▶ Aim of the task
Only these lines of the data below are wanted: the one with "3), (1, 2), (1, 3)]", the one with "START2 = (2, 3, 5)", and any lines between them, each repeated exactly.

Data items
-=-=-

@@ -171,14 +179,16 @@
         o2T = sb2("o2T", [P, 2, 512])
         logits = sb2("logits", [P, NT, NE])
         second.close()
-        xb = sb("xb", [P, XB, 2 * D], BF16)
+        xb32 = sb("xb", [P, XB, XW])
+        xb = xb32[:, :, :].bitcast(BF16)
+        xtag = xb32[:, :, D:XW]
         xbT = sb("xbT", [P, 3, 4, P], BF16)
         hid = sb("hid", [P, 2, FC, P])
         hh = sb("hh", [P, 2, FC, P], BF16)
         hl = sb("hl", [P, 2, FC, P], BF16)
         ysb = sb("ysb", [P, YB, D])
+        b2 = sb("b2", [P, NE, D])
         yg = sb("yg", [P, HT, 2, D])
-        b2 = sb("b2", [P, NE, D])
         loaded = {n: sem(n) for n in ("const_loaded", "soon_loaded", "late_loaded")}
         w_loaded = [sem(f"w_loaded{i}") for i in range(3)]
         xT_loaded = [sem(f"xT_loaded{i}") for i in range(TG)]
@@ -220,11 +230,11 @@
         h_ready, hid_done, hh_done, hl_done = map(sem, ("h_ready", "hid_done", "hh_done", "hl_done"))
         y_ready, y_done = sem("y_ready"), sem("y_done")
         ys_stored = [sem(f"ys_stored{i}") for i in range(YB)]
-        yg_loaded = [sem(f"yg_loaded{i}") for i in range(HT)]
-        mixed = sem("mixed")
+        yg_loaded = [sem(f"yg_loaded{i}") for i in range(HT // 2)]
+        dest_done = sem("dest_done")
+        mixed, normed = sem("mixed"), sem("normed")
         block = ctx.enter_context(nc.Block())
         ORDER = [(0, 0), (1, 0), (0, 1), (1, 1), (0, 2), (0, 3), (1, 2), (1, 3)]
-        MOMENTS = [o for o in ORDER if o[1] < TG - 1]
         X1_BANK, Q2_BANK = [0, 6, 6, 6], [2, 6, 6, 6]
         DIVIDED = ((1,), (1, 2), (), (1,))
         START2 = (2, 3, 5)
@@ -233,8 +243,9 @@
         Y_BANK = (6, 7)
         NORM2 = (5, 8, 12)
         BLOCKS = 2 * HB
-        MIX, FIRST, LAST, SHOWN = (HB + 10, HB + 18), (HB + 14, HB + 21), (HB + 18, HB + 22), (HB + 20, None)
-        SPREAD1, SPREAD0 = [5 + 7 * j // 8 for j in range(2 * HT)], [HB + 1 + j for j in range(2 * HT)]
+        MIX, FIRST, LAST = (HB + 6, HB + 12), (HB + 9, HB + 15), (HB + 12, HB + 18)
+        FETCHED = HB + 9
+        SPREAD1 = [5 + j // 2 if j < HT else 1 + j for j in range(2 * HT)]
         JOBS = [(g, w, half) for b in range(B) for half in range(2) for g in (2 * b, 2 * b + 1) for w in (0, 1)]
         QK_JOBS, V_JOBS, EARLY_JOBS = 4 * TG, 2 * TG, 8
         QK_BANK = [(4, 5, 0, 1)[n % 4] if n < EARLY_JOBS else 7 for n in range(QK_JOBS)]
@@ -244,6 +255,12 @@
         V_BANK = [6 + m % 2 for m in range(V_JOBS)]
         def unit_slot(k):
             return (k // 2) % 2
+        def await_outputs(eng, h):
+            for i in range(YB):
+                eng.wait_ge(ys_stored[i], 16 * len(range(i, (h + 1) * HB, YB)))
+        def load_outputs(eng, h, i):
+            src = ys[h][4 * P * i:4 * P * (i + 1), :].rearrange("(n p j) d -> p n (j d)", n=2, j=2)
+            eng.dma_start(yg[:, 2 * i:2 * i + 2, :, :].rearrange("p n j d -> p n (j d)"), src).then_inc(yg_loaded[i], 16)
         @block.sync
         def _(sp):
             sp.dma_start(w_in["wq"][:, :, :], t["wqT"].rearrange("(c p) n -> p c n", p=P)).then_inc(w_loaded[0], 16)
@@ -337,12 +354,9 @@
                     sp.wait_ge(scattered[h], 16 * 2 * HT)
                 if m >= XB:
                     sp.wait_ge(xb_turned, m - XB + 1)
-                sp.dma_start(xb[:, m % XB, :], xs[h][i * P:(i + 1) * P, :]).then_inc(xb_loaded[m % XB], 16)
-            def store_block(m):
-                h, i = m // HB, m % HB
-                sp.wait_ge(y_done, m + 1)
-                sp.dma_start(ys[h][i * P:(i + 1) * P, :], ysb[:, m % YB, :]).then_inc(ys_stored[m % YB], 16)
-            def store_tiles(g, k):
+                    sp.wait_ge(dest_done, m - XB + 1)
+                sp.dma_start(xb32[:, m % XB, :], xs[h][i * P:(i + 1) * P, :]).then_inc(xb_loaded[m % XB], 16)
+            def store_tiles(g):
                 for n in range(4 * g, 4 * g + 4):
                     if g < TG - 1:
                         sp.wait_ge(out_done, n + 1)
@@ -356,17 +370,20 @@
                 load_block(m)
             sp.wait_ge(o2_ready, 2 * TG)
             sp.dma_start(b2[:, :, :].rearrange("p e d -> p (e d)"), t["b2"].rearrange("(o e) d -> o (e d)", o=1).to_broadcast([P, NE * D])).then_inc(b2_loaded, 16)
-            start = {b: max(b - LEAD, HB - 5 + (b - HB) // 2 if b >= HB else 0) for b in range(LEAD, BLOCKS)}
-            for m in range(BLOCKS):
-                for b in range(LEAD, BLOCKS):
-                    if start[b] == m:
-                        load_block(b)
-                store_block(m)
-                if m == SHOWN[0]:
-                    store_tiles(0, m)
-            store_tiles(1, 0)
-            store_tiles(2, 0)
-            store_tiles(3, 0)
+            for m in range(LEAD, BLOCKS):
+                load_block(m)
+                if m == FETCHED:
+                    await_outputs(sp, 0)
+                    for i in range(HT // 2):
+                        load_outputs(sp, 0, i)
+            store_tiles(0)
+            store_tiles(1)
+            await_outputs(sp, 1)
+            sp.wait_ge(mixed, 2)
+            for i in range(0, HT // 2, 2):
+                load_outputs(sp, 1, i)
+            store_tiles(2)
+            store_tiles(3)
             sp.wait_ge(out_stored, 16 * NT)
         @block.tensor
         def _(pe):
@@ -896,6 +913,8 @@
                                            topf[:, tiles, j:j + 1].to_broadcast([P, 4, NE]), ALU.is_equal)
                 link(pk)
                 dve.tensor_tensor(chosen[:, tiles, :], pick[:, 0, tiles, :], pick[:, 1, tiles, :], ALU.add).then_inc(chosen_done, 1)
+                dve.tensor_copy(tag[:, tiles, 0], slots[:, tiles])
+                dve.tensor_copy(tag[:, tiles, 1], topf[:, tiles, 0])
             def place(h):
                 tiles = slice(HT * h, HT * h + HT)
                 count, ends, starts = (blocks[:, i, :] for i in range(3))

-=-=-

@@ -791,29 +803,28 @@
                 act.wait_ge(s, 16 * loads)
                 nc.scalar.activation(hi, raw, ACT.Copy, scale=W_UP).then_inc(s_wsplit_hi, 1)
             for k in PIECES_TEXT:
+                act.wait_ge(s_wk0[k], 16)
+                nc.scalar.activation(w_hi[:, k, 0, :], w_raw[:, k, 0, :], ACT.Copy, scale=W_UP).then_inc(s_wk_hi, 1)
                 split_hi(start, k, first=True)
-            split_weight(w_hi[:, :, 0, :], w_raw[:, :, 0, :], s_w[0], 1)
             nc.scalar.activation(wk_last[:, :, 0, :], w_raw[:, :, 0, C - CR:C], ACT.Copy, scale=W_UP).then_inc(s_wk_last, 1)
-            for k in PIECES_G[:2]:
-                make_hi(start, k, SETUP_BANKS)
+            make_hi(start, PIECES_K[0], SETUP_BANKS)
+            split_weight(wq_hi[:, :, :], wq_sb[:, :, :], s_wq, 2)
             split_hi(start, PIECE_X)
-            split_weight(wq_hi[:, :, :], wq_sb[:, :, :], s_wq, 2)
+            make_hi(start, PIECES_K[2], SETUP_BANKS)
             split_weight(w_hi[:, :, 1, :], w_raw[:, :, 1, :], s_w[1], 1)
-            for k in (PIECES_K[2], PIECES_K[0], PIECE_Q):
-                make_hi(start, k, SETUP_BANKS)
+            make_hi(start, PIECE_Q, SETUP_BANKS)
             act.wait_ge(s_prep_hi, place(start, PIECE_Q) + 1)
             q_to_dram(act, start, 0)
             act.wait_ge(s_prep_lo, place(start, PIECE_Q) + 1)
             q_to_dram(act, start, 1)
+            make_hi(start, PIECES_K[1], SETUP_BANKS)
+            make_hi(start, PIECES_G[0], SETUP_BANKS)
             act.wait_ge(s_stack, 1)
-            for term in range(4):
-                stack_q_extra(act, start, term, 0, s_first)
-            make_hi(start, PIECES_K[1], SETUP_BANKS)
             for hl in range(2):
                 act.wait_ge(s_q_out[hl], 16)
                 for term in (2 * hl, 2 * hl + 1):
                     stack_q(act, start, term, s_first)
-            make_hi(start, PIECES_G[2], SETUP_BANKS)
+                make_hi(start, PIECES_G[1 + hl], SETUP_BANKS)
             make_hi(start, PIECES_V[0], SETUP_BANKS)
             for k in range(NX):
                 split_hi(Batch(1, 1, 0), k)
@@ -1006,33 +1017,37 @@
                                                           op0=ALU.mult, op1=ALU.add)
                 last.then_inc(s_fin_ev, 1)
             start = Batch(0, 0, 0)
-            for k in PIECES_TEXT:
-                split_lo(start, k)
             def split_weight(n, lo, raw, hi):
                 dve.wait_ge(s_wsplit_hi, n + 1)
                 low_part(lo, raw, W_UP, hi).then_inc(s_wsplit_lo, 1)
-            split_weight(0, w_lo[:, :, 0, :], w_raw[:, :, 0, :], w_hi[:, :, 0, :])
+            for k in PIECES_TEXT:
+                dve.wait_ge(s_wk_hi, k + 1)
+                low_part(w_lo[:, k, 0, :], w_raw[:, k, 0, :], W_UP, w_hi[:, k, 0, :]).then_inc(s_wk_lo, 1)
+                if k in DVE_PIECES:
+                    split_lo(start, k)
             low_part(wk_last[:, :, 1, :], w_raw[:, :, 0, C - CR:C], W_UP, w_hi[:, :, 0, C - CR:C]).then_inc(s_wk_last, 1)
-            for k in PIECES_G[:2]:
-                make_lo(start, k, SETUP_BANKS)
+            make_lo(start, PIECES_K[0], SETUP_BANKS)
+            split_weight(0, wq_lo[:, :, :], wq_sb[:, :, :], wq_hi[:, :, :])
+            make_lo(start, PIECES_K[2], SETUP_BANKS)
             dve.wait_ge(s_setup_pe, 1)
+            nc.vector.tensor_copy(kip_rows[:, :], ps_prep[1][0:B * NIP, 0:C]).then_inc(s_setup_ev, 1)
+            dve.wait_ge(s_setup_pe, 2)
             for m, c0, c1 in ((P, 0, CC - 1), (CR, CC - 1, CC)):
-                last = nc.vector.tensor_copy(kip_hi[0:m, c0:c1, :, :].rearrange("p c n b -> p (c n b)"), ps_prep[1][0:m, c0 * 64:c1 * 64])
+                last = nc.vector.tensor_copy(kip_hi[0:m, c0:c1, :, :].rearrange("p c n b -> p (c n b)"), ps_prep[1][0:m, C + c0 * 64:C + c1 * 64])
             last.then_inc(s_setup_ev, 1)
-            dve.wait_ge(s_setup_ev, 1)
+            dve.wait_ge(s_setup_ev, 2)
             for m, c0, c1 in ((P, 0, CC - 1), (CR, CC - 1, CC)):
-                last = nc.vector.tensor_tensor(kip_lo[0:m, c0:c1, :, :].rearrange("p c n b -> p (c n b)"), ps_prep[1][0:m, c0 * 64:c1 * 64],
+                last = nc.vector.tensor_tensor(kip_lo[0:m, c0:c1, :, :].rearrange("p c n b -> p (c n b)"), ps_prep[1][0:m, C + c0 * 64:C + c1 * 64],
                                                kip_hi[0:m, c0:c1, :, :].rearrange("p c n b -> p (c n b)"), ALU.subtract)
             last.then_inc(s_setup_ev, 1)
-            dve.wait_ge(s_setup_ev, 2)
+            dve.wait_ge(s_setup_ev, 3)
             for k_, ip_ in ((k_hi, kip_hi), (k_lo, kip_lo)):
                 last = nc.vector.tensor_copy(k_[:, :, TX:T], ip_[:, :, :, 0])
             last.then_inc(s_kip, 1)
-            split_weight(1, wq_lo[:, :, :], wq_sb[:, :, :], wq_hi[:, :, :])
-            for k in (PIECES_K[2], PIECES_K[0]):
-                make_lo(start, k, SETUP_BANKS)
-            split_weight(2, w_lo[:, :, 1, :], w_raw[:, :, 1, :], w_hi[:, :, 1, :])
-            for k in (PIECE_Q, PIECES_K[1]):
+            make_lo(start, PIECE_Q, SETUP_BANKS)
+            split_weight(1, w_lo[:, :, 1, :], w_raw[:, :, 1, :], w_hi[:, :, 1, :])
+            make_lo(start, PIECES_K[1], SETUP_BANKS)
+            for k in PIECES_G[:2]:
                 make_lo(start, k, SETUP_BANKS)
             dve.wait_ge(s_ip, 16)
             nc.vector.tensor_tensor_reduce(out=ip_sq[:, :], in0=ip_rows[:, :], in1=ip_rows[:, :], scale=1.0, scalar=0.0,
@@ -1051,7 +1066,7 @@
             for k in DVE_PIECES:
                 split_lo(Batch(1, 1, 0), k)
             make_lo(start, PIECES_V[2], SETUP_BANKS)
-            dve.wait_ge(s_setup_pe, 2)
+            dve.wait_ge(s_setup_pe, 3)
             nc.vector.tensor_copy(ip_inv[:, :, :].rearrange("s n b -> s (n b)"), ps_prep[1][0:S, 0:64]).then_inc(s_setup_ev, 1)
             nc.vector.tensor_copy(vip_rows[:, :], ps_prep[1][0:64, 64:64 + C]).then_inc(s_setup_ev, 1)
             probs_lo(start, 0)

-=-=-

▶ Solution to this exercise
         ORDER = [(0, 0), (1, 0), (0, 1), (1, 1), (0, 2), (0, 3), (1, 2), (1, 3)]
-        MOMENTS = [o for o in ORDER if o[1] < TG - 1]
         X1_BANK, Q2_BANK = [0, 6, 6, 6], [2, 6, 6, 6]
         DIVIDED = ((1,), (1, 2), (), (1,))
         START2 = (2, 3, 5)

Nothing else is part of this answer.